Problem to solve -> Please find the number of lines in the material below where the string "step" occurs, and give only that number.

Excerpted records ->
------

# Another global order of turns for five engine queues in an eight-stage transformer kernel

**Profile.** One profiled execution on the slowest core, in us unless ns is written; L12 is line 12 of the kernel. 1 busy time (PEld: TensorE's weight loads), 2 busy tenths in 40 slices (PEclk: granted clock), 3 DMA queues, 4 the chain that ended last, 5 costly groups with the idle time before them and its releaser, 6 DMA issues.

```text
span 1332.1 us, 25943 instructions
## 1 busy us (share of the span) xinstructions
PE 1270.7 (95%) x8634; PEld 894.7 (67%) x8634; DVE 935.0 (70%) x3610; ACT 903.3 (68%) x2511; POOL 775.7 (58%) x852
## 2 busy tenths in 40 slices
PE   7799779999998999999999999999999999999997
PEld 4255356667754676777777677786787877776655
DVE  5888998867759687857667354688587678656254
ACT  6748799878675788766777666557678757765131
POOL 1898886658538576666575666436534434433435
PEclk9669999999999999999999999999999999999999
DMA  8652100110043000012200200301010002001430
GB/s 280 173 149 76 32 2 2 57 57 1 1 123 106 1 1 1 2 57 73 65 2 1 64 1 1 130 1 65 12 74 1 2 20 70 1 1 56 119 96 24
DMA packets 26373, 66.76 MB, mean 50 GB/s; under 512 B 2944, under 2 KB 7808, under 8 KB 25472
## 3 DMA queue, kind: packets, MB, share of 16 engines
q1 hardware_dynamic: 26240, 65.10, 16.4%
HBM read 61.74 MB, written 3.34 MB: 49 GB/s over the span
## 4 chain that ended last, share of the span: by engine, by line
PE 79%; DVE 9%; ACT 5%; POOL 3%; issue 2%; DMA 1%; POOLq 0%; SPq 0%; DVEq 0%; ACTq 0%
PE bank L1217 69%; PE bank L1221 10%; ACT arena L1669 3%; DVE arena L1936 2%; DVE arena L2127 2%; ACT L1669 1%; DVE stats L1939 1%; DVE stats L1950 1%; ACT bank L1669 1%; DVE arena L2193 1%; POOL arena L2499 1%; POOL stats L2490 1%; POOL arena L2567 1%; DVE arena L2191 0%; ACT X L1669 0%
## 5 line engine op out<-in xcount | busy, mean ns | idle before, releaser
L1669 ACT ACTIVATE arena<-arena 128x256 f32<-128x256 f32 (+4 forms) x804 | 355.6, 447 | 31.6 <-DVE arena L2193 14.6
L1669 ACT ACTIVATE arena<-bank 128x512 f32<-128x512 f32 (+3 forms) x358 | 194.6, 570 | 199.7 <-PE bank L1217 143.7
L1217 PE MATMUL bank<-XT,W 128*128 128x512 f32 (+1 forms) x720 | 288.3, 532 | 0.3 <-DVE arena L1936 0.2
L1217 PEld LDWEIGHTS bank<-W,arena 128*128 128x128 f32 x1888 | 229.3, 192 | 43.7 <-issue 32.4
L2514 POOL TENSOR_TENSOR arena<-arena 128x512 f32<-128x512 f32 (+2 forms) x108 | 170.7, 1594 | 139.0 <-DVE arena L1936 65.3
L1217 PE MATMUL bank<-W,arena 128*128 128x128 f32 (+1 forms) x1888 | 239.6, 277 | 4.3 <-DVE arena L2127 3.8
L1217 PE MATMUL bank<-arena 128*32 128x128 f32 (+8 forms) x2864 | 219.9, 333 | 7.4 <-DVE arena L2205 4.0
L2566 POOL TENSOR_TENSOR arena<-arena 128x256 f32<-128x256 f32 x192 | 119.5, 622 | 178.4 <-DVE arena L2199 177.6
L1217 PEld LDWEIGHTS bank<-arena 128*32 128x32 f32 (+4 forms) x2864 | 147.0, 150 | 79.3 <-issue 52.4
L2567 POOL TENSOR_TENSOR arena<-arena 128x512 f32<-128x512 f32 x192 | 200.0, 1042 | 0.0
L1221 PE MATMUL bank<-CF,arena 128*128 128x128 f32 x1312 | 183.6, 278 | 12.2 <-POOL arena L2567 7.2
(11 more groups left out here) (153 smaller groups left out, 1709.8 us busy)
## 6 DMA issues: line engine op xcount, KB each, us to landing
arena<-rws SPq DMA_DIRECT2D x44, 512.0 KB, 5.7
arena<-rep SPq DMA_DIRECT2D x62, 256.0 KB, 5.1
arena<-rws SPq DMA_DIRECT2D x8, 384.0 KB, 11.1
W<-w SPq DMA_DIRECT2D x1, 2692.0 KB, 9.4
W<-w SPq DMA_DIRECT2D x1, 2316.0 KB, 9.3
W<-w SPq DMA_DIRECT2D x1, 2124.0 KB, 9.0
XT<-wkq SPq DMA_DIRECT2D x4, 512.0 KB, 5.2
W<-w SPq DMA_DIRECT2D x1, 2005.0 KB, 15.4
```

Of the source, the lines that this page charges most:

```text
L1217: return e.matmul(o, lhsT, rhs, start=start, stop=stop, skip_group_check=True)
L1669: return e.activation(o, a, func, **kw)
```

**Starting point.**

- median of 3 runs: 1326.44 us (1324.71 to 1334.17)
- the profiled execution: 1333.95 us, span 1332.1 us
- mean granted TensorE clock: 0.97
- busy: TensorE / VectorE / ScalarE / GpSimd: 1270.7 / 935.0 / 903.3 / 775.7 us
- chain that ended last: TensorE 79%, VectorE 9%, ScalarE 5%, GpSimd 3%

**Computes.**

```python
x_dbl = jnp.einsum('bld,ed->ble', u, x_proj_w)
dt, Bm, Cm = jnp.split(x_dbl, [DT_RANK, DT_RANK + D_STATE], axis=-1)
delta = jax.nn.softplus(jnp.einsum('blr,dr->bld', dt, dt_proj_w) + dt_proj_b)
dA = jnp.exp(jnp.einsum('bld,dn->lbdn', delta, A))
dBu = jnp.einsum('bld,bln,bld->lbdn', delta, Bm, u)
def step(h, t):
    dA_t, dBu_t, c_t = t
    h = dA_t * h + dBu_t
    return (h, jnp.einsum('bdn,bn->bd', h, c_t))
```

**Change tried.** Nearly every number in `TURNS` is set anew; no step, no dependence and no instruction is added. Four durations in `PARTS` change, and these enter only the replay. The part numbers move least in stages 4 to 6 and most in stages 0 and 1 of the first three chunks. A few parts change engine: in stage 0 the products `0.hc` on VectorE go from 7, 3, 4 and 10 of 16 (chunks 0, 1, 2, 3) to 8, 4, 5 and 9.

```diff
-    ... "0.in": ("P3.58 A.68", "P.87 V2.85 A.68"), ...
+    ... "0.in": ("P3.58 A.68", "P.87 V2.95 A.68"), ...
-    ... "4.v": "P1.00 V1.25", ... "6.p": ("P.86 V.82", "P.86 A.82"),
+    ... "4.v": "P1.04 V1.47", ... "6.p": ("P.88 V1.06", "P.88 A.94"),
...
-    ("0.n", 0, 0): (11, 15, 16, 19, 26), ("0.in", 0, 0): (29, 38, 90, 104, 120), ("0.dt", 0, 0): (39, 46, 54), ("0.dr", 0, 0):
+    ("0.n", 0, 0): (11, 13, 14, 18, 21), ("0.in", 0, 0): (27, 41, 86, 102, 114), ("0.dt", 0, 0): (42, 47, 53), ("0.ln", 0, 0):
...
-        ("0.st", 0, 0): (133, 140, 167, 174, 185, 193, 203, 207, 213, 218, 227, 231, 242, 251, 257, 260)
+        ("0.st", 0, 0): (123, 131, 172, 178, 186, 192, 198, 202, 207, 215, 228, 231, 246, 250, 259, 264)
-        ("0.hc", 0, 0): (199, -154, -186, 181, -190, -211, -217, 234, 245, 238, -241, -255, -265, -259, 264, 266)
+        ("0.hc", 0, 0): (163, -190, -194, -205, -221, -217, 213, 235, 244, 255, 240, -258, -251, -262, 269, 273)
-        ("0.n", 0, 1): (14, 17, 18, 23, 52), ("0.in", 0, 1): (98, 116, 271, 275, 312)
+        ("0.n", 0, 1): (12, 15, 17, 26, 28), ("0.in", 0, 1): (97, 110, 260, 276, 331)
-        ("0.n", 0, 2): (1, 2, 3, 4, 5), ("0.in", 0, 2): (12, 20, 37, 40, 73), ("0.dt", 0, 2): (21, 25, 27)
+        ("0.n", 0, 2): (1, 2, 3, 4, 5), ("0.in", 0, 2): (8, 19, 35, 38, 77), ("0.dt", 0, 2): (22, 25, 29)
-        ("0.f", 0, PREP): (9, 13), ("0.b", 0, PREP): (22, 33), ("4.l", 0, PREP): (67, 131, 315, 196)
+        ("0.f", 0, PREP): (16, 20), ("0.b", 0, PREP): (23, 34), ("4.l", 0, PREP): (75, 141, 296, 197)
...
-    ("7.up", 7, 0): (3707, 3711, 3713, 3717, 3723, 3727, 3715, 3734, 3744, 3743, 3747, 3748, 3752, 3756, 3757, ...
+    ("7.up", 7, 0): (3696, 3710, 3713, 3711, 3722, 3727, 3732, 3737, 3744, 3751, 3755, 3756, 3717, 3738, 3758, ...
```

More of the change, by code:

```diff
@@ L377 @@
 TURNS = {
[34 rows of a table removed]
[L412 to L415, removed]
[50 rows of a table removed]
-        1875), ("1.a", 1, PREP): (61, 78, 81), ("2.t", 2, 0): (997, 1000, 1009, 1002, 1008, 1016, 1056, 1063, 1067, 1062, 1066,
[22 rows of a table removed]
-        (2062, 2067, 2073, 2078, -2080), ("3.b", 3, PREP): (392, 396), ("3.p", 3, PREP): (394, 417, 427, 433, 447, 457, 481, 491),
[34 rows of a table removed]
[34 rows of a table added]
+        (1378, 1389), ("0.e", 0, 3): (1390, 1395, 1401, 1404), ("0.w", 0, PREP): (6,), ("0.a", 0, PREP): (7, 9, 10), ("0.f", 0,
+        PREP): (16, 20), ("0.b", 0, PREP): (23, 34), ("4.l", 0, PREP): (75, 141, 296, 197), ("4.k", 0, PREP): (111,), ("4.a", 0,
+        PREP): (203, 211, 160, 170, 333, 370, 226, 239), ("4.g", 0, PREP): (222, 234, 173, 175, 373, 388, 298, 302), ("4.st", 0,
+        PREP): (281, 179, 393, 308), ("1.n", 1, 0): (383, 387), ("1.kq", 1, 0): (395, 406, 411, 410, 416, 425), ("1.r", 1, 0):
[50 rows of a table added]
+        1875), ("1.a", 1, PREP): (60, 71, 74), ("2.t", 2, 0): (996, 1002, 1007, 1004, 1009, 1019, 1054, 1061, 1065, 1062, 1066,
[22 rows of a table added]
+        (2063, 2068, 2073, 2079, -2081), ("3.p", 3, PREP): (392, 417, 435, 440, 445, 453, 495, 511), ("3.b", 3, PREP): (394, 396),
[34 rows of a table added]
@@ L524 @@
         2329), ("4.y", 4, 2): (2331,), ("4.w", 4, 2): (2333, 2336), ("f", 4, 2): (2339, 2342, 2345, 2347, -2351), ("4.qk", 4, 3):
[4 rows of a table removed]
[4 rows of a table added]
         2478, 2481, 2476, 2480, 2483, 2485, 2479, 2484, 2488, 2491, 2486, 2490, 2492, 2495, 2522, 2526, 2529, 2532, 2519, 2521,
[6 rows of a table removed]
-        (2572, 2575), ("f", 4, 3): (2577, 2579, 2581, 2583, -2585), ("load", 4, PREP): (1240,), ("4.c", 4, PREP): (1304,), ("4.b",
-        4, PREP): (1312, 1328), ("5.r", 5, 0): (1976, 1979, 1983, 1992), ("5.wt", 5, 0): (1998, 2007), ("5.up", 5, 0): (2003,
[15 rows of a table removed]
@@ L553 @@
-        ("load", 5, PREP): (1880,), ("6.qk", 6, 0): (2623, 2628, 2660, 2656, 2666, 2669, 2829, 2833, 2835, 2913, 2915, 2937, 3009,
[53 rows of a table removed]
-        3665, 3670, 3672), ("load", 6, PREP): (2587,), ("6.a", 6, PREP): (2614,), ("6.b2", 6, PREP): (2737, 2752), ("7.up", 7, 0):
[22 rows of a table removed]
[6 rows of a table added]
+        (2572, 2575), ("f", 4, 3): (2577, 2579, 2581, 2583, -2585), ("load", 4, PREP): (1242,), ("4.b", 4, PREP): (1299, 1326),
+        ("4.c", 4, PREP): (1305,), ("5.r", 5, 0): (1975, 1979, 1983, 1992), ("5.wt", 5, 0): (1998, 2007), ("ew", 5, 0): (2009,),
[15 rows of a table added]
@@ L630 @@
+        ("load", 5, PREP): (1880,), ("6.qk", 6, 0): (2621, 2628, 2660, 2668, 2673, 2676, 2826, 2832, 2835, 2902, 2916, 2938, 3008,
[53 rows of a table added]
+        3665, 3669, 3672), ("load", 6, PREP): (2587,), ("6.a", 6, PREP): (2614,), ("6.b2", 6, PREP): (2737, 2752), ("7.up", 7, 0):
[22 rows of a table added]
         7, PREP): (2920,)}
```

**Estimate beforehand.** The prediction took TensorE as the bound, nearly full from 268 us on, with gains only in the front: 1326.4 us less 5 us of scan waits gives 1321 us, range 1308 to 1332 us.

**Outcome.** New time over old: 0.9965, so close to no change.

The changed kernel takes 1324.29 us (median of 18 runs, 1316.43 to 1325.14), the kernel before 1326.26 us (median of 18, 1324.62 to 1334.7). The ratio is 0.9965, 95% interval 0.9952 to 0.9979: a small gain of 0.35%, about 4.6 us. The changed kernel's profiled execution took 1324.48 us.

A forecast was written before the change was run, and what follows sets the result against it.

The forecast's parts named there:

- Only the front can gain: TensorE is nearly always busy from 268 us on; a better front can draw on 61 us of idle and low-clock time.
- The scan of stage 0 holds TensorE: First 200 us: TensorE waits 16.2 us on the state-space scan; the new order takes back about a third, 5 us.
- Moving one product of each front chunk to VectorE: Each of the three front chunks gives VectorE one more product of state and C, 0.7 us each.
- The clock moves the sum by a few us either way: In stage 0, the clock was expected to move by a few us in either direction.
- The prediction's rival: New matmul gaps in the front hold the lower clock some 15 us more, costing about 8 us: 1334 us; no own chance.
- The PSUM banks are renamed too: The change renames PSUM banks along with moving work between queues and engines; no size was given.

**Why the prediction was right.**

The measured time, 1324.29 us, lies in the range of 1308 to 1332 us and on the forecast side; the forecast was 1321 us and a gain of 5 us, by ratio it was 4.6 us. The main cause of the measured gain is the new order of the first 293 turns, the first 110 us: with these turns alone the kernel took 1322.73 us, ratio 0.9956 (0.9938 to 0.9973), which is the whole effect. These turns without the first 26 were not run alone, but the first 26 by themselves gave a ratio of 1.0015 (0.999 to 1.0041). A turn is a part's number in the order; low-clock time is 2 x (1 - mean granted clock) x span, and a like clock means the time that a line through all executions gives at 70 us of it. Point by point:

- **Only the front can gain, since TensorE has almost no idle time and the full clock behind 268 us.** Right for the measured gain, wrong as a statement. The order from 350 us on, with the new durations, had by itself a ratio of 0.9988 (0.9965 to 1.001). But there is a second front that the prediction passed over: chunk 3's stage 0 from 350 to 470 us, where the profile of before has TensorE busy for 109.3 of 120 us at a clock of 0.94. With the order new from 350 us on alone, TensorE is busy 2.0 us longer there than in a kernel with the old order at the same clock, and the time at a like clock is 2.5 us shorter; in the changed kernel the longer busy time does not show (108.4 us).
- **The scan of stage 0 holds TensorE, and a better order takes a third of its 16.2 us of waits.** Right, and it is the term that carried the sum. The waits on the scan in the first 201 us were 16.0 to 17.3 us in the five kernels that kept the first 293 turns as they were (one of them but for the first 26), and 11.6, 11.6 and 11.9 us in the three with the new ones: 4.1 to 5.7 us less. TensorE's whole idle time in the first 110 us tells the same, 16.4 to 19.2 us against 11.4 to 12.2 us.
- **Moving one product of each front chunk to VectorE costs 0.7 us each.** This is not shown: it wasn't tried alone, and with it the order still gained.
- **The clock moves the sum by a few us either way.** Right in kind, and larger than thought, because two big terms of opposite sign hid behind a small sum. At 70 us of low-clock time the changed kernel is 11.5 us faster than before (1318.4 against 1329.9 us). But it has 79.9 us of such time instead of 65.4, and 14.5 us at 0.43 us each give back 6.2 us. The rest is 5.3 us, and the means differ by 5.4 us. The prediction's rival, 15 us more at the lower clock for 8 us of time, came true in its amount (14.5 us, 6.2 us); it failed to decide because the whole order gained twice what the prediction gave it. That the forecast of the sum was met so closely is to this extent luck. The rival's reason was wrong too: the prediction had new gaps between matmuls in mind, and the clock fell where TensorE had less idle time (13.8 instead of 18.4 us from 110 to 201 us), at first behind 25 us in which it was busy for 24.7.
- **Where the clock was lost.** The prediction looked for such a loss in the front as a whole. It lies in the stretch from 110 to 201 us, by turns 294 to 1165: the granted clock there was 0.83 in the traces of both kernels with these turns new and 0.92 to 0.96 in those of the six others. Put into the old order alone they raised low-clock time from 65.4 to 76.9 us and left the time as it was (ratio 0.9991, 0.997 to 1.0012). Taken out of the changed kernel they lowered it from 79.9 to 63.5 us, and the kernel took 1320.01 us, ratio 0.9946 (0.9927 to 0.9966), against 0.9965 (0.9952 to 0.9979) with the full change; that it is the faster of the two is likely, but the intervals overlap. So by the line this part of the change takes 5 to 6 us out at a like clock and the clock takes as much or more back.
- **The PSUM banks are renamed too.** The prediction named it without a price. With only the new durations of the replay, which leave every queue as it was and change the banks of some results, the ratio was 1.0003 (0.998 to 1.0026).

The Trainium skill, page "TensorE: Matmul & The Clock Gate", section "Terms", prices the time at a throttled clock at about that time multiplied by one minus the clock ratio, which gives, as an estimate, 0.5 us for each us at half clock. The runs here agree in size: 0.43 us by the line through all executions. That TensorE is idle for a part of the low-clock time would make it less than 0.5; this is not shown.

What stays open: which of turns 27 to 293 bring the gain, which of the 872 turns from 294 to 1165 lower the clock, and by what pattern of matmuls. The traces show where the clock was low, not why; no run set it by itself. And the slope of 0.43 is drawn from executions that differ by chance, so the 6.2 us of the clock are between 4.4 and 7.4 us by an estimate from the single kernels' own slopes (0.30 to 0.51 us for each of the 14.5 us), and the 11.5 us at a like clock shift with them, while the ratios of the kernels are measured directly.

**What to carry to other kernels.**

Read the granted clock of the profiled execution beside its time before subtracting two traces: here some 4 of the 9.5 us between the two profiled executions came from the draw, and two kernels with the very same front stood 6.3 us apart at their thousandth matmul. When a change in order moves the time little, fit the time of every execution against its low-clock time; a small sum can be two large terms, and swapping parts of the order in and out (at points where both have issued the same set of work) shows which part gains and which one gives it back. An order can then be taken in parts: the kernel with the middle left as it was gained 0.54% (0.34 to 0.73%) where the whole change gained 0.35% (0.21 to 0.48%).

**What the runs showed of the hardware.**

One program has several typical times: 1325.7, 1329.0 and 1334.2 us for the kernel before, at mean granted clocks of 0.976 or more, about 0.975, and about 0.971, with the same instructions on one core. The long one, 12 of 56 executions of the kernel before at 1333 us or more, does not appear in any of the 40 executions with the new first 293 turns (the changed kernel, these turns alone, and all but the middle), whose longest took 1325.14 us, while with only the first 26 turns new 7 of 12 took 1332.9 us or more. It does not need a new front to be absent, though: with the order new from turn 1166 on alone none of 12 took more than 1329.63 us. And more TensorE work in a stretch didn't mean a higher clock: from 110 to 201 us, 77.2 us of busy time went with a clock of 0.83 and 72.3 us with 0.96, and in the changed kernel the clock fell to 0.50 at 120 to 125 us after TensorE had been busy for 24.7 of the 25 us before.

------

Written solution -> 2